Monday, October 27, 2008

Claro/Escuro

Foto de Elipse



Leio no céu o apelo, quase sempre
Indiferente às vozes de quem passa
Basta-me, agora, saber por onde vou.
Entre o preconceito e a asas
Resolvo a dimensão dos dramas
Dando passos certeiros
Ante a perplexidade dos que não ousam.
Dói-me apenas a pequenez dos dias
E a obrigação de colher frutos verdes.








Wednesday, October 22, 2008

A escrita e os símbolos

Escher

O exercício da escrita tem de ser um exercício de prazer. Podemos senti-lo como fonte de maior ou menor sofrimento se nos centramos nos nossos dramas ou nas nossas dores. Mas isso seria demasiada exposição trazida aqui a um lugar visível.
Criamos, então, personagens vivas e falamos por elas.
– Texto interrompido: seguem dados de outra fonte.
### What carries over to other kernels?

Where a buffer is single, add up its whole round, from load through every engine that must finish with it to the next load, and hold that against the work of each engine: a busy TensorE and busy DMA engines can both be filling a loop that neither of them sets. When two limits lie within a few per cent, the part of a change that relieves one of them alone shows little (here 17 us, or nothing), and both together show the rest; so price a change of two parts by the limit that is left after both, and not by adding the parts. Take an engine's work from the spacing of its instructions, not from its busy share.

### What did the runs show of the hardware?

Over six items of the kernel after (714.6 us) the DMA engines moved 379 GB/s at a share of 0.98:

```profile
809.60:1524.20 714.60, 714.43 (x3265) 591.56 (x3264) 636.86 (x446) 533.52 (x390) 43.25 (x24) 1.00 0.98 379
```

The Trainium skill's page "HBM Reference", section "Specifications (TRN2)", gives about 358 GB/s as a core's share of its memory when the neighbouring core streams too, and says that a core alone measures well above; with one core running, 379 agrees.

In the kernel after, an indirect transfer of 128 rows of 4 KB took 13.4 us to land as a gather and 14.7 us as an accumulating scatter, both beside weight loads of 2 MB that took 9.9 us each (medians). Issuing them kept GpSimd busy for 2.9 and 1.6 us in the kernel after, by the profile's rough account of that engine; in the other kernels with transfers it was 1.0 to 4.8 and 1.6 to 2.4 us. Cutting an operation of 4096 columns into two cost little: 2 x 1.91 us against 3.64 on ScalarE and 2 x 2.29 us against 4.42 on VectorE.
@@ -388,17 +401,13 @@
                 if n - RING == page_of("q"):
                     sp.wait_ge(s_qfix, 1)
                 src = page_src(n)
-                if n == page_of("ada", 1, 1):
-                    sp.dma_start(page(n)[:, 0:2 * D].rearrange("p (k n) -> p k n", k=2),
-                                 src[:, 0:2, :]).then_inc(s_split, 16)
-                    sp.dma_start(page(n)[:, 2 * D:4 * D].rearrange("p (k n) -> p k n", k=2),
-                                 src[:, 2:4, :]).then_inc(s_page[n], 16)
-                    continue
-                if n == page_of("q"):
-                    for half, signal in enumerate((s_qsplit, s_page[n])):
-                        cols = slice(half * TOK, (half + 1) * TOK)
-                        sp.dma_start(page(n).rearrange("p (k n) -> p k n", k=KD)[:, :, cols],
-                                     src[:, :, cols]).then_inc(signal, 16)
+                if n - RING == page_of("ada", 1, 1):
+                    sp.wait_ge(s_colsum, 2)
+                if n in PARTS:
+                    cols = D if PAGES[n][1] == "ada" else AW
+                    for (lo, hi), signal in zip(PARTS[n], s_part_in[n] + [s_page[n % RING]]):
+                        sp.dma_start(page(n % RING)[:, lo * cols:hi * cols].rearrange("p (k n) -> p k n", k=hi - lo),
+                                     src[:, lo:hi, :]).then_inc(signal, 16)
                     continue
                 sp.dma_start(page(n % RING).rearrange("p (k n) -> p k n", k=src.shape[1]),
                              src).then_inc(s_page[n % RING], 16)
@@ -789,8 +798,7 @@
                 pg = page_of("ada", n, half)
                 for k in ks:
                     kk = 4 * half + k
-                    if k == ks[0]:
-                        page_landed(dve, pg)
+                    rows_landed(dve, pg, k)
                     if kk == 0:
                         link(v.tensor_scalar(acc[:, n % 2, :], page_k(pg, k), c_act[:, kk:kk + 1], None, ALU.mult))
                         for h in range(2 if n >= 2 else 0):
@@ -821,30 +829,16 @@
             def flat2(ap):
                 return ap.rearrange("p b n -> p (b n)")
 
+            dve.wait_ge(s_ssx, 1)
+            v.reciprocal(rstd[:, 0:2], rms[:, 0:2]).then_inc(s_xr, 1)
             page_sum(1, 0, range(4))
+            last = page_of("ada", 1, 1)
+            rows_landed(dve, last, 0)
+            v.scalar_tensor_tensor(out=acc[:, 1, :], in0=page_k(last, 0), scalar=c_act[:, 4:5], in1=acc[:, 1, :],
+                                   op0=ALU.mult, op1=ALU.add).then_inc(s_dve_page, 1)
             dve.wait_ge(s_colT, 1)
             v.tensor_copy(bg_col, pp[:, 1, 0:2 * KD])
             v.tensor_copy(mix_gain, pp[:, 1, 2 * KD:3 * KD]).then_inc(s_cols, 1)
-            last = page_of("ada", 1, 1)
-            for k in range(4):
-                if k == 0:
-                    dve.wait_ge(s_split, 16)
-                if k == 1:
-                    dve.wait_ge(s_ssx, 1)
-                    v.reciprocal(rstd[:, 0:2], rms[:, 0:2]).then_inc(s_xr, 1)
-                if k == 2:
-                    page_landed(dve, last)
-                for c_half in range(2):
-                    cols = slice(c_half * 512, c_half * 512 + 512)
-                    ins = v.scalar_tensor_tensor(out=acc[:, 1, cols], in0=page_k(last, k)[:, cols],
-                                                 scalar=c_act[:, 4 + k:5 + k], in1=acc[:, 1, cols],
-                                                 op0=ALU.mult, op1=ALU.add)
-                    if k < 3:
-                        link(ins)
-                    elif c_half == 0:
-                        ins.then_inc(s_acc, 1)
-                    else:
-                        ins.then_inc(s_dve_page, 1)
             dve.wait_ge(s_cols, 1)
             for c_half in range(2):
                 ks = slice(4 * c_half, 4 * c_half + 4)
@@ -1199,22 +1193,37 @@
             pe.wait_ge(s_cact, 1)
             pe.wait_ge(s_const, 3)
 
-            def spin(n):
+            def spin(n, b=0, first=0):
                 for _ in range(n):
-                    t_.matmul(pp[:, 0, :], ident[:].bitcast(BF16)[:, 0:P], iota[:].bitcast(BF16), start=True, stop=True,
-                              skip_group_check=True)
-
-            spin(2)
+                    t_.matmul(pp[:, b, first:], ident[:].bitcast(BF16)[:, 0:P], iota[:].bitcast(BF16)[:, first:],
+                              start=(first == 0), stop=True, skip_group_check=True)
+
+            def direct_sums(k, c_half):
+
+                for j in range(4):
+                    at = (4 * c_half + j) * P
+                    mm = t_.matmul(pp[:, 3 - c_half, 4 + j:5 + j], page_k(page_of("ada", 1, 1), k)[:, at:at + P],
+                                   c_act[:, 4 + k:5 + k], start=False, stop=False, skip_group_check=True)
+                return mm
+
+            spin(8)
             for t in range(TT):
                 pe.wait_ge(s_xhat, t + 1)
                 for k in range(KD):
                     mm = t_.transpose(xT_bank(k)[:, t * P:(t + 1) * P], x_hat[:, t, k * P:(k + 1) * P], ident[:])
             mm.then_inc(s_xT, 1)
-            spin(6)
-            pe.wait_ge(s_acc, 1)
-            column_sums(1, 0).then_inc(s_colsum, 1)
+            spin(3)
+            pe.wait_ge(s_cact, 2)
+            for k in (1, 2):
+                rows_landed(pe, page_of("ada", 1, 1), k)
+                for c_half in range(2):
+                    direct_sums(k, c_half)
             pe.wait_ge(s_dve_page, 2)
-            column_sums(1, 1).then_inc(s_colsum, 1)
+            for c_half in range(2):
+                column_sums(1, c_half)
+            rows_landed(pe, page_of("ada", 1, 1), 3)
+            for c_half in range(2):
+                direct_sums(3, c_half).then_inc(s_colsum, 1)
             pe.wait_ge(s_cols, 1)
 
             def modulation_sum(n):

Personagens que não se aclimatam ao normal curso do tempo e declinam com o voar das folhas secas; ou que se atrevem a desafiar a modorra estival gritando sobre a extensão dos mares; ou que se aconchegam, saídas do tempo, em pequenos nadas que transformam em grandezas de encher vaidades.
Neste acto criativo usam-se as palavras em jogos se sentimento e culpa; em distracções de bem-estar e anseio; em exercícios de representação do que não foi mas podia ter sido; em projecções dos nossos desejos ou dos desejos dos outros, já que os adoptamos e adaptamos.
Na Elipse há dois centros, nunca se sabendo qual dos dois corresponde ao que está para além do ficcionar. Ou o que fica aquém e ela converte em linha que se curva, certinha, sobre um e outro foco. Nada se pode colar à fidelidade do que aconteceu. Tudo símbolos.
Aqui o exercício da escrita é prazer puro.





Saturday, October 18, 2008

Enquanto os deuses proibiam o prazer

Blue nude - Picaso


Sei que não me alcanças as palavras
por mais que eu conjugue o verbo, ou diga os ecos das últimas sílabas;
Nem eu te alcanço o pensamento
aprisionado no silêncio dos cigarros fumados no quarto;
Difícil entrar nessa calma acesa e arredondar o espanto.
Difícil amansar os gumes da interdição sem magoar a crença.
Podíamos colocar as palavras sobre a mesa
correndo o risco de as deixar para sempre inacessíveis
Mas fizemos levedar os gestos.
Tocavas-me ao de leve, amedrontado ainda
e os olhos iam serenando na entrega
depois das ondas rebentarem no desenho do teu peito

Tuesday, October 14, 2008

Cantata de Outono

foto de Elipse

Não é por não te ter… é mais pelo castanho-claro das folhas que o vento empurra pelas ruas e pelo calor húmido que o ar carrega entre portas, onde o sossego exagera de tanto ser por fora e a inquietação por dentro.

Não é por não te ter… é mais pela crueldade diária do espelho matinal; pelo pó que se acumula na parte superior dos livros fechados, nas estantes; pela marca dos passos no mármore do chão; pela tinta que se vai gastando de tanto esconder o branco dos cabelos.

Não é por não te ter… que ter-te seria um excesso a todas as horas, não sobrando espaço para o sossego discreto que me aplaude a criação, de vez em quando.

Não é por isso, não. É pelo espaço reproduzido no vazio, pelas horas que o relógio multiplica, pela constância do silêncio a prolongar-se na mesma direcção, pelo sentido obtuso do riso unilateral, pela música sem eco no canto da sala cansada da cor dos móveis, pelo excesso de sossego em vez da festa, pelo desejo mal arrumado no canteiro adiado das sementes, pelos laços desfeitos nos presentes que ficam nas montras, pelas palavras que ditas seriam ouro e escritas ganham um peso inútil.

Não é por isso, não. Ter-te, à distância, seria ter ainda alguma coisa e mais a esperança de não definhar calada.

Friday, October 10, 2008

Culto muito antigo

Da primeira vez louvei-te os olhos
Se te lembrares ainda soa a minha voz surpresa
Ante a frieza aparente do teu rosto;

Mais tarde apreciei-te a divindade
Mas era em mim que morava a tentação;

Em ti nada sobrava; nada se deixava amar
Embora o fogo vivo dos silêncios
Chamasse o verso musicado do poema.




Saturday, October 04, 2008

Intervalo

foto de Elipse

Desinquietou-me o silêncio e a penumbra dos meses frios.

Ocupou-me o pensamento, severamente gasto em coisas inúteis como a tristeza.

Aconchegou-se a mim, ou fui mais eu, saída da sombra, em busca do tempo que ficou atrás das ousadias.

Por momentos fechei a porta ao mundo e deixei adensar-se a névoa dos incensos.

Olhos nos olhos, tínhamos o corpo todo à espera e o fascínio triunfava.